Revision as of 22:18, 7 February 2022

Introduction

Fermilab maintains several machines for interactive login by Mu2e members. Typically all interactive work would be done on the mu2evm (GPCF) nodes. This web page describes how to log in to these machines and and a few others. We support the bash shell exclusively.


If you cannot find the information you need on this page, please

  1. Remember to check the section on documentation supported by other organizations
  2. Look at the Mu2e Computing Help page which contains links to additional material.


Machines

The interactive login nodes come in these groups:

  • mu2evm.fnal.gov This is a pool of virtual machines within the General Purpose Computing Farm (GPCF), the main interactive computing facility for use by the Intensity Frontier experiments. They are identical virtual quad-core machines running SL7 linux. A virtual system looks like a single machine but is actually a copy of the operating system that may share the hardware with other copies of the OS. If you login to mu2evm you will be diverted to one of the machines in the pool, currently mu2egpvm01 through mu2egpvm06. You can also ssh directly to one of these nodes. These machines are intended for developing, compiling and linking jobs and other general purpose uses. You can also run short to moderate jobs here - large jobs should be submitted to the grid. These nodes mount all the disks.
    • mu2egpvm02 has updates live - they follow the repos from the night before
    • all others are delayed - they follow the clone from 30 days ago
  • mu2ebuild01.fnal.gov This is a 16-core bare metal machine setup very similarly to the virtual machines. This machine is only for building code (running scons) and running a few simple tests on the build results. It explicitly is not for running production jobs, analysis, or anything at all that takes more than a few minutes. As soon as anyone uses the machine for running jobs, its purpose as a build machine would be defeated.
  • mu2edaq01.fnal.gov This is a 24-core virtual machine, running SL7, dedicated to developing the DAQ and triggers. Special login permission required.
  • mu2eimagegpmv01.fnal.gov A dedicated machine, running Docker server, for building Docker images. Ask offline management for login permissions.
  • fnalu.fnal.gov This is a legacy machine which we have access to, but it is is only used for a few very specific purposes.

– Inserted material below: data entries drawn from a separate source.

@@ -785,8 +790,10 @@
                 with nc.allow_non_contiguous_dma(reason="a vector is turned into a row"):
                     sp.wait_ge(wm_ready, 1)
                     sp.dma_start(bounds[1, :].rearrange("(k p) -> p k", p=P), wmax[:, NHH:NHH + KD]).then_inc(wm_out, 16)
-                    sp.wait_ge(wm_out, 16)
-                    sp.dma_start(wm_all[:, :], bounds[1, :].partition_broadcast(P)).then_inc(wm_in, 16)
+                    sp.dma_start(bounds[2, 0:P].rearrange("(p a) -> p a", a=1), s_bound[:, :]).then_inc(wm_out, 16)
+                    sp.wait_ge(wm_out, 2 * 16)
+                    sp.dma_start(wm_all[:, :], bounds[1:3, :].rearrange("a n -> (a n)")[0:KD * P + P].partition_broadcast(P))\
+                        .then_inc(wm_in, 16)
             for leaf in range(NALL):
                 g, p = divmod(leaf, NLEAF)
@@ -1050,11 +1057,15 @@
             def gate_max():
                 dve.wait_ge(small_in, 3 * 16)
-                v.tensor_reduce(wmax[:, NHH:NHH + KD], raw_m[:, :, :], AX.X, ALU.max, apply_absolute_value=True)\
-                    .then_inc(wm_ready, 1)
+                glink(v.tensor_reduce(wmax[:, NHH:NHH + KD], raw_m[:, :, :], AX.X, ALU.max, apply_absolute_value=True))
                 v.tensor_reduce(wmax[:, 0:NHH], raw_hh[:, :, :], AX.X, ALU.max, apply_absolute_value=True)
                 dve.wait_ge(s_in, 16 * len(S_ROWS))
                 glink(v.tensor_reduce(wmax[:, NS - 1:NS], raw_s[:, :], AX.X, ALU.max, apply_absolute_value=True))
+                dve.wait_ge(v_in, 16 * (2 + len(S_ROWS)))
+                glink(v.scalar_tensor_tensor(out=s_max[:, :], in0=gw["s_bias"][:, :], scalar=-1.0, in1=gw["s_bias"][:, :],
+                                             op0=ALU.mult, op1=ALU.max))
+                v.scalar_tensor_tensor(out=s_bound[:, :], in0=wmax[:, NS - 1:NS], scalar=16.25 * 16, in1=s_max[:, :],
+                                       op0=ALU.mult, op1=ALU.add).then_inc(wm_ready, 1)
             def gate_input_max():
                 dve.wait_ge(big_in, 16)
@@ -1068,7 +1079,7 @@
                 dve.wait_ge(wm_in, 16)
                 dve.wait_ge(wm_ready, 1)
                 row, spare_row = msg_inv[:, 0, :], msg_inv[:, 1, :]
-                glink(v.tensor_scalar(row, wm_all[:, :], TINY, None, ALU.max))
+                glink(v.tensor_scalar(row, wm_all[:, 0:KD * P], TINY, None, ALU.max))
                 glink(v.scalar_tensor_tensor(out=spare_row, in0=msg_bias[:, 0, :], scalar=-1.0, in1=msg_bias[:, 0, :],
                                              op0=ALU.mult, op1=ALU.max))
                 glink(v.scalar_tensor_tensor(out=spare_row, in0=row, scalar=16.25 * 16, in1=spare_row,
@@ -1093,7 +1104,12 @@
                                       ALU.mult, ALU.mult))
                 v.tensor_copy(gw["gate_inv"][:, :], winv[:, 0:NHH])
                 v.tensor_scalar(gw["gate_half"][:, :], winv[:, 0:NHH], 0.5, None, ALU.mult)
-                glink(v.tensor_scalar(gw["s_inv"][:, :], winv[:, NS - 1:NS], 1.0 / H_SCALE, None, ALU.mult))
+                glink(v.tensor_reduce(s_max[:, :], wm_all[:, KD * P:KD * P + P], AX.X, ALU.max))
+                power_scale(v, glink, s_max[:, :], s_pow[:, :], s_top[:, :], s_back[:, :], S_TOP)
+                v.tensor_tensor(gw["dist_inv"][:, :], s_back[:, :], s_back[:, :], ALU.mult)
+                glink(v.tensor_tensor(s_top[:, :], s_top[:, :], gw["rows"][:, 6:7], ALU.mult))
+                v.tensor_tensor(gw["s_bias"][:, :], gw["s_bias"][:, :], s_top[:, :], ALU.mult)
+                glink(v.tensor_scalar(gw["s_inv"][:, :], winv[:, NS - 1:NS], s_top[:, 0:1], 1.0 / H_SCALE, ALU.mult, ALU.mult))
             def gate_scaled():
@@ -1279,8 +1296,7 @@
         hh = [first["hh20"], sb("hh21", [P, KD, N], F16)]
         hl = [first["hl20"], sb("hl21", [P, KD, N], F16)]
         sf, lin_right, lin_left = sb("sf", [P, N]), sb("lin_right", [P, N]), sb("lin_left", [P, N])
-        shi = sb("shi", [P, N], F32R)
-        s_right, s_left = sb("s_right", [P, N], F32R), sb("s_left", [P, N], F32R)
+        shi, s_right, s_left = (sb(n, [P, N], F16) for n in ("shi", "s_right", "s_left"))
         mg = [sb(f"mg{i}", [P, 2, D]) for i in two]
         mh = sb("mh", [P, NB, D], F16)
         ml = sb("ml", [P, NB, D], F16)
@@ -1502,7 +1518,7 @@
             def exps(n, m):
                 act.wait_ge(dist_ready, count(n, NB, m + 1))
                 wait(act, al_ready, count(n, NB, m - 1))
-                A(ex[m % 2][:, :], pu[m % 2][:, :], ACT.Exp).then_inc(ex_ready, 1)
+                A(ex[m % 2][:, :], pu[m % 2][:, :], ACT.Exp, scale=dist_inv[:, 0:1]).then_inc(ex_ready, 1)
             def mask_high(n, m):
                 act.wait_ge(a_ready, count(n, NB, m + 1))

You can only log in to the above nodes if you have a Fermilab computer account. The only permitted access method is ssh authenticated with a kerberos ticket, as described more below.

Monitoring of infrastructure and production runs on mu2egpvm01 (in mu2epro account). mu2egpvm02 gets updated to the next minor release of scientific linux as soon as it is available, but the rest are updated at the next monthly opportunity. The idea is that if something bad happens during an upgrade, we catch it on 02 first.

Logging in from Linux or Mac's

If you are running a Fermilab SL distribution or are using a Fermilab maintained Mac, your /etc/krb5.conf file will be correct. In all other cases update your krb5.conf with the Fermlab recommended krb5.conf; this page requires VPN for access.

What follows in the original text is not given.